BEstimate, a Python module that systematically identifies guide RNA (gRNA) targetable sites across given sequences for given Base Editors, functional and clinical effects of the potential edits on the resulting proteins and off target consequence of the found sequences. It has the ability to provide in silico analysis of the sequences to identify positions that can be editable by Base Editors, and their features before starting experiments.

Requirements

Python 3.8 pandas 1.1.3 argparse 1.4 biopython 1.78 requests 2.28.1

Inputs

Sequence options:

-gene GENE NAME (Mandatory input): Hugo symbol of the gene of interest

-assembly GENOME ASSEMBLY (Mandatory input - hg19/GRCh38): The genome assembly for interested genomic coordinates

-transcript ENSEMBL TRANSCRIPT ID (Optional input): The interested transcript for filtering the result, otherwise it uses canonical transcript from Ensembl. BEstimate first tries to MANE selected transcript, if not the Ensembl canonical transcript is obtained.

-mutation MUTATION (Optional input - default= None): In the case that there is a mutation on the interested gene that you need to integrate into sequence to design gRNAs according to that.

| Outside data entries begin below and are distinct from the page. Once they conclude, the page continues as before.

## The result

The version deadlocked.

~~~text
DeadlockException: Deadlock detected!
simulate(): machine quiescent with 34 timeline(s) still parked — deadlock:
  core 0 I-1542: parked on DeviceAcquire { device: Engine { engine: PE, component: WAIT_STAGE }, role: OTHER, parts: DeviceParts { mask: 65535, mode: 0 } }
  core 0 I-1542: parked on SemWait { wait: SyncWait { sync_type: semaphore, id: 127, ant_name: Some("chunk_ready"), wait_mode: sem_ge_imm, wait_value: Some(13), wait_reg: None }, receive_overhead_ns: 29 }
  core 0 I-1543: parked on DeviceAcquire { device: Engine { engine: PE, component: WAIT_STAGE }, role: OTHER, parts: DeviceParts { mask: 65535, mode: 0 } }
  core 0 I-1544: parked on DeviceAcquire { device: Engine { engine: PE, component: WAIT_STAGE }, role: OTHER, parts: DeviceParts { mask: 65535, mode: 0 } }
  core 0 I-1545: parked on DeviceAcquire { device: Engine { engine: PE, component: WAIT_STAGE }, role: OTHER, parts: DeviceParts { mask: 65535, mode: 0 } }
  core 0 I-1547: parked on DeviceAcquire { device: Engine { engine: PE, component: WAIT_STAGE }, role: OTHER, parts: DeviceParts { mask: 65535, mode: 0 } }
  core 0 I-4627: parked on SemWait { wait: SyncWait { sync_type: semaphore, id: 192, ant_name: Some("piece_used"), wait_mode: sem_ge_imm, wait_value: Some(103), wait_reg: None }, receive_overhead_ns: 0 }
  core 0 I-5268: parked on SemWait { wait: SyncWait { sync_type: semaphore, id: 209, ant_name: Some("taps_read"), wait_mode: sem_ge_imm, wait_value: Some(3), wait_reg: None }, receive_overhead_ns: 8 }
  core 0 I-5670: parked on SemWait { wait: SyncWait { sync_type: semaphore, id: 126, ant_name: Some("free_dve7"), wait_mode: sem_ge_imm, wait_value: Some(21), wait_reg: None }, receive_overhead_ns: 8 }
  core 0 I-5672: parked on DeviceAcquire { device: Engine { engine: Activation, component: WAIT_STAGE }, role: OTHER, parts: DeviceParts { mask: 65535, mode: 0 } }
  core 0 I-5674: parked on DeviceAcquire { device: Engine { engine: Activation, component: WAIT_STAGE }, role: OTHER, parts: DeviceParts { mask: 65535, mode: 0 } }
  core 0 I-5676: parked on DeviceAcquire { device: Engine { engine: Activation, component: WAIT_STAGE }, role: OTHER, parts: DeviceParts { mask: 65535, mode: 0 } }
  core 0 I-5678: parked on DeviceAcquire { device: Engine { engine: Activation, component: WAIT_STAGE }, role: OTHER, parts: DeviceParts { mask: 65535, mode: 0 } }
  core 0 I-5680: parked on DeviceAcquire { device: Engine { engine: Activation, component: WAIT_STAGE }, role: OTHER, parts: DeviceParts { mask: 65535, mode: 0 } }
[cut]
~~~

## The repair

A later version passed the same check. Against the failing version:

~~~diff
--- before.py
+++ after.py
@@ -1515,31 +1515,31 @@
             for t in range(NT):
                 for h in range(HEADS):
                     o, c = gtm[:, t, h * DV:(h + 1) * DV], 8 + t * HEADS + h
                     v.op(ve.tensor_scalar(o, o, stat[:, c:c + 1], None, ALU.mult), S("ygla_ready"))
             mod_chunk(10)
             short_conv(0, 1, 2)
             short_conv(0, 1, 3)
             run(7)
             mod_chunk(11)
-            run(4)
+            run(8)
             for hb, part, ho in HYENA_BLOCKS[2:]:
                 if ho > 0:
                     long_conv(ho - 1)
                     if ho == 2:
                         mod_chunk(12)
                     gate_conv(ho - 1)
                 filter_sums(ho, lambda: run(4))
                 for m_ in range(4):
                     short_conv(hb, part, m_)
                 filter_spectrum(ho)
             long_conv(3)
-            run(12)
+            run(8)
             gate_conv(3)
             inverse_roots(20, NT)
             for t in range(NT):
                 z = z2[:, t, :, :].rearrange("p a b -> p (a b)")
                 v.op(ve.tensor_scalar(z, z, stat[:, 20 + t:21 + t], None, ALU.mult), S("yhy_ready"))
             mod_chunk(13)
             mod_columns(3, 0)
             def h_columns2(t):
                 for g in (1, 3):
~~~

The mutation style should be in <chromosome:g.genomic_location edited_nucleotide>new_nucleotide> e.g. (3:g.179218303G>A).

-mutation_file MUTATION FILE (Optional input - default= None): In the case that there are more than one mutations to be integrated into the sequence to design gRNAs according to them. The mutation style should be in <chromosome:g.genomic_location edited_nucleotide>new_nucleotide> e.g. (3:g.179218303G>A), and file should have one mutation in each row.

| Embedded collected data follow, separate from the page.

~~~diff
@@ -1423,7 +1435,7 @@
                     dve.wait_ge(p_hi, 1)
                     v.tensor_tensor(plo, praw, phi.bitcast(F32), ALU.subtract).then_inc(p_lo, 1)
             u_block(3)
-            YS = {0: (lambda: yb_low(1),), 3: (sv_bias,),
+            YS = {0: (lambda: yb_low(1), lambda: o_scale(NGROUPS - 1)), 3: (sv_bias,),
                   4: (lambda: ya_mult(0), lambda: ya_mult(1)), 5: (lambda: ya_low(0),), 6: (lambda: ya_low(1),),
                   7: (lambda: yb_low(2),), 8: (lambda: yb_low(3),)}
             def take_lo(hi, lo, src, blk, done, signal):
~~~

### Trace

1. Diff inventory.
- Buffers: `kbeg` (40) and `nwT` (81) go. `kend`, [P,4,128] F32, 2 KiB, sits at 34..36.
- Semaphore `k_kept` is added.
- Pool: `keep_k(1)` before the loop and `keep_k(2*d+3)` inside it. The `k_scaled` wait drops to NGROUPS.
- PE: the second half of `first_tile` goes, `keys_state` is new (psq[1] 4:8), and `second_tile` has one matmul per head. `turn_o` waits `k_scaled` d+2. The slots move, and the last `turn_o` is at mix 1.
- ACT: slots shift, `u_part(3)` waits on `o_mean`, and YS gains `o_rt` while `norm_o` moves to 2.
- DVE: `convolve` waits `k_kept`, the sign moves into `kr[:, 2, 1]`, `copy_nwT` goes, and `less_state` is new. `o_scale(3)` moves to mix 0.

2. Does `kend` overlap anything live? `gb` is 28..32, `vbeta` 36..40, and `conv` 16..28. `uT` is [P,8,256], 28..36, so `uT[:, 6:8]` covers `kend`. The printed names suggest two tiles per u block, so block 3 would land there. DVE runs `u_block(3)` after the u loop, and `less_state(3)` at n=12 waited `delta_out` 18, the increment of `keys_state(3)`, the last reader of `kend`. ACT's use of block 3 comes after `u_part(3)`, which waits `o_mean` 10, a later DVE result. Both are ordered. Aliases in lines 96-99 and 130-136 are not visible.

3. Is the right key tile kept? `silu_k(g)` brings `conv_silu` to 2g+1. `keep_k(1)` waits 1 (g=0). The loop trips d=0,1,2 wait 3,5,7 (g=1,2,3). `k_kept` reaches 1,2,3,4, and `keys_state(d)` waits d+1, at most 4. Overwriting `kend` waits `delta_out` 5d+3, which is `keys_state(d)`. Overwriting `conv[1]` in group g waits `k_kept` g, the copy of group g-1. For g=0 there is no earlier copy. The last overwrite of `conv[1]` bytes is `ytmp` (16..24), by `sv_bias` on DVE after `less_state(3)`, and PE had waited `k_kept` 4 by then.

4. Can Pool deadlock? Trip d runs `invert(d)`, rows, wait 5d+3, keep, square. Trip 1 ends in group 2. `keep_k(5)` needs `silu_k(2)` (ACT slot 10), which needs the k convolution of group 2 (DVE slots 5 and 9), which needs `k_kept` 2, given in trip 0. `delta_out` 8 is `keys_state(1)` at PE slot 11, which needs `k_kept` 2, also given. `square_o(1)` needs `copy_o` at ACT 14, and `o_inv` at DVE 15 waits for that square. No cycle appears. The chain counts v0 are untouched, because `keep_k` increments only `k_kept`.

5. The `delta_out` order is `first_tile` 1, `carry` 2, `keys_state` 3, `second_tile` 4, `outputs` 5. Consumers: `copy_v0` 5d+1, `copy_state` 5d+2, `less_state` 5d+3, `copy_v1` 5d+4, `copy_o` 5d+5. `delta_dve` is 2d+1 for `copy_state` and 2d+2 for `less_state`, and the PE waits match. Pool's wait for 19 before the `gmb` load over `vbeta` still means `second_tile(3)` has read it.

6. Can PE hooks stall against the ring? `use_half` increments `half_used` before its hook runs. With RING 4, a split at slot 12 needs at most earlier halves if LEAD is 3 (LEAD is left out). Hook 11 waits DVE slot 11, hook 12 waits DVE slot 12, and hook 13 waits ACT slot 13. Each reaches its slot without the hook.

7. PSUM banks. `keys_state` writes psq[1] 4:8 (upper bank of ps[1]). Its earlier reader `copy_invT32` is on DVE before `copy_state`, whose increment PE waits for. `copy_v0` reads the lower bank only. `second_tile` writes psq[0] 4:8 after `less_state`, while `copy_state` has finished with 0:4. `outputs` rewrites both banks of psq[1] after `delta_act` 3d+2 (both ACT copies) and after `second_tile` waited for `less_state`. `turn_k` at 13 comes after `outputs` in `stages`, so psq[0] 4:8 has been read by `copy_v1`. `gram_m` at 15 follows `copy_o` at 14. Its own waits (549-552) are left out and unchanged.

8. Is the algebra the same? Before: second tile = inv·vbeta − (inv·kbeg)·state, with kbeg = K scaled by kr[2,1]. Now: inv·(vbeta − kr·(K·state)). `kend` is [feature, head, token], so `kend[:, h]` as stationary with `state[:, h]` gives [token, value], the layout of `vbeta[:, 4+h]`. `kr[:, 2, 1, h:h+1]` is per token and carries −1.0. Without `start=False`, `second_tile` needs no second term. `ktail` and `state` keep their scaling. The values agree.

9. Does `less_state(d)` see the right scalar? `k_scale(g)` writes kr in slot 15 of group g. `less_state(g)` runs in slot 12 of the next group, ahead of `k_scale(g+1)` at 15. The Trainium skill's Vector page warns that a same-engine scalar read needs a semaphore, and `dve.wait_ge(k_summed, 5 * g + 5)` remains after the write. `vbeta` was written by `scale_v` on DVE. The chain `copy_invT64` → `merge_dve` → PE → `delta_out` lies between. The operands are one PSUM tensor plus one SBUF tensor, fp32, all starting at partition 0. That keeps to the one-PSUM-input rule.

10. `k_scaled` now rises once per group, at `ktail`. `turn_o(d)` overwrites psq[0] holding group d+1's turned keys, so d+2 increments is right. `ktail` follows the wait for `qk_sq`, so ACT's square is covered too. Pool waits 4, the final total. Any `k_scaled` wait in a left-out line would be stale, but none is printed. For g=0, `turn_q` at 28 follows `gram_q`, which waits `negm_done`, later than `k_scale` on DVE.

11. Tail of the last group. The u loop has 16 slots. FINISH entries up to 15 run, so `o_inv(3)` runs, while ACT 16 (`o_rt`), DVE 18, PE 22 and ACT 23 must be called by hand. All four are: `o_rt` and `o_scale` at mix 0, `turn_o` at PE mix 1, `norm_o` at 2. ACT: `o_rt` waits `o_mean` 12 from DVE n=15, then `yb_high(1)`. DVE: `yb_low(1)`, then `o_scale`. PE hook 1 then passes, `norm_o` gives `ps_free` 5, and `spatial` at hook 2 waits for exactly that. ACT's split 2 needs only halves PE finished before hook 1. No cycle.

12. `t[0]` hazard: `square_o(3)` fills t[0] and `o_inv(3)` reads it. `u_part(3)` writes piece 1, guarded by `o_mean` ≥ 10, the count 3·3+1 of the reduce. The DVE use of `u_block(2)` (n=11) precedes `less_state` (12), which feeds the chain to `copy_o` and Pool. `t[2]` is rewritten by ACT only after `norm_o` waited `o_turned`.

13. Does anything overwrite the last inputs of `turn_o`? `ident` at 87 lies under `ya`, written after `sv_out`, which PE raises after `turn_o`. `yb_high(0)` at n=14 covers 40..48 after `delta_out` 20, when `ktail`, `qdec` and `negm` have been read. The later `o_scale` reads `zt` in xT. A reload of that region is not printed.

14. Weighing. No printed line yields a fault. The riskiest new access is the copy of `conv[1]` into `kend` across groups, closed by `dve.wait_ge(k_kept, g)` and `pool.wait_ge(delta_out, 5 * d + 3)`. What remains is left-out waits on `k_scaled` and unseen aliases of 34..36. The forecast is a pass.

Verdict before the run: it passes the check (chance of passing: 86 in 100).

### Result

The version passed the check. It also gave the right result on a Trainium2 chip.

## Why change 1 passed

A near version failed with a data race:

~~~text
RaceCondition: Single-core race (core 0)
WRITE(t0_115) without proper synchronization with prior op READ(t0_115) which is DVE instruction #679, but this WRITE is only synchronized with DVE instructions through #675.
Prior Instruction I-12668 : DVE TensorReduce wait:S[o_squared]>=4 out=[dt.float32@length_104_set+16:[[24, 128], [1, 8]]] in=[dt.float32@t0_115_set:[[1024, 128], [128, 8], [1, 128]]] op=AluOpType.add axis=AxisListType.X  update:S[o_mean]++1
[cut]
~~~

-flank FLANKING SEQUENCE (Optional input - True/False - default = False): The boolean input specifying whether the user wants to retrieve the flanking sequences 3' and 5' of gRNA sequences.

-flank3
3' FLANKING SEQUENCE LENGTH (Optional input - default= 7): If -flank input is provided, flank3 input specifies the number of nucleotides in the 3' flanking region.

-flank5
5' FLANKING SEQUENCE LENGTH (Optional input - default= 11): If -flank input is provided, flank5 input specifies the number of nucleotides in the 5' flanking region.

Base Editor options:

-pamseq PAM SEQUENCE (Mandatory input - default = NGG): The sequence preference of the Cas9 protein.

-pamwin PAM INDICES (Mandatory input - default = 21-23): The indices of the PAM sequence while counting 1 as the first nucleotide in the protospacer sequence.

-actwin ACTIVITY WINDOW INDICES (Mandatory input - default = 4-8): The indices of the activity window where the editable nucleotides will be searched on protospacer sequence.

-protolen PROTOSPACER SEQUENCE LENGTH (Mandatory input - default = 20): The length of the protospacer sequence.

-edit EDIT BASE (Mandatory input - default = C): The nucleotide which Base Editor can edit.

-edit_to EDITED BASE (Mandatory input - default = T): The nucleotide which Base Editor can alter the EDIT BASE into.

Annotation options:

-vep ENSEMBL VEP and PROTEIN ANALYSIS (Optional input - True/False - default = False): The boolean input for VEP and protein analysis. When it is True, the editable sites will be analysed by VEP API from Ensembl and Proteins API from Uniprot for their functional consequences on proteins. As well as the post translational modification and domain information, if the resulting edit is on the interface region of the corresponding protein is also given by using Interactome Insider.

-ot OFF TARGET (Optional input - True/False - default= False): The boolean input for identification of off targets.

-mm MISMATCH (Optional input - default= 4): In the case that -ot provided, Number of maximum mismatches allowed in off target analysis.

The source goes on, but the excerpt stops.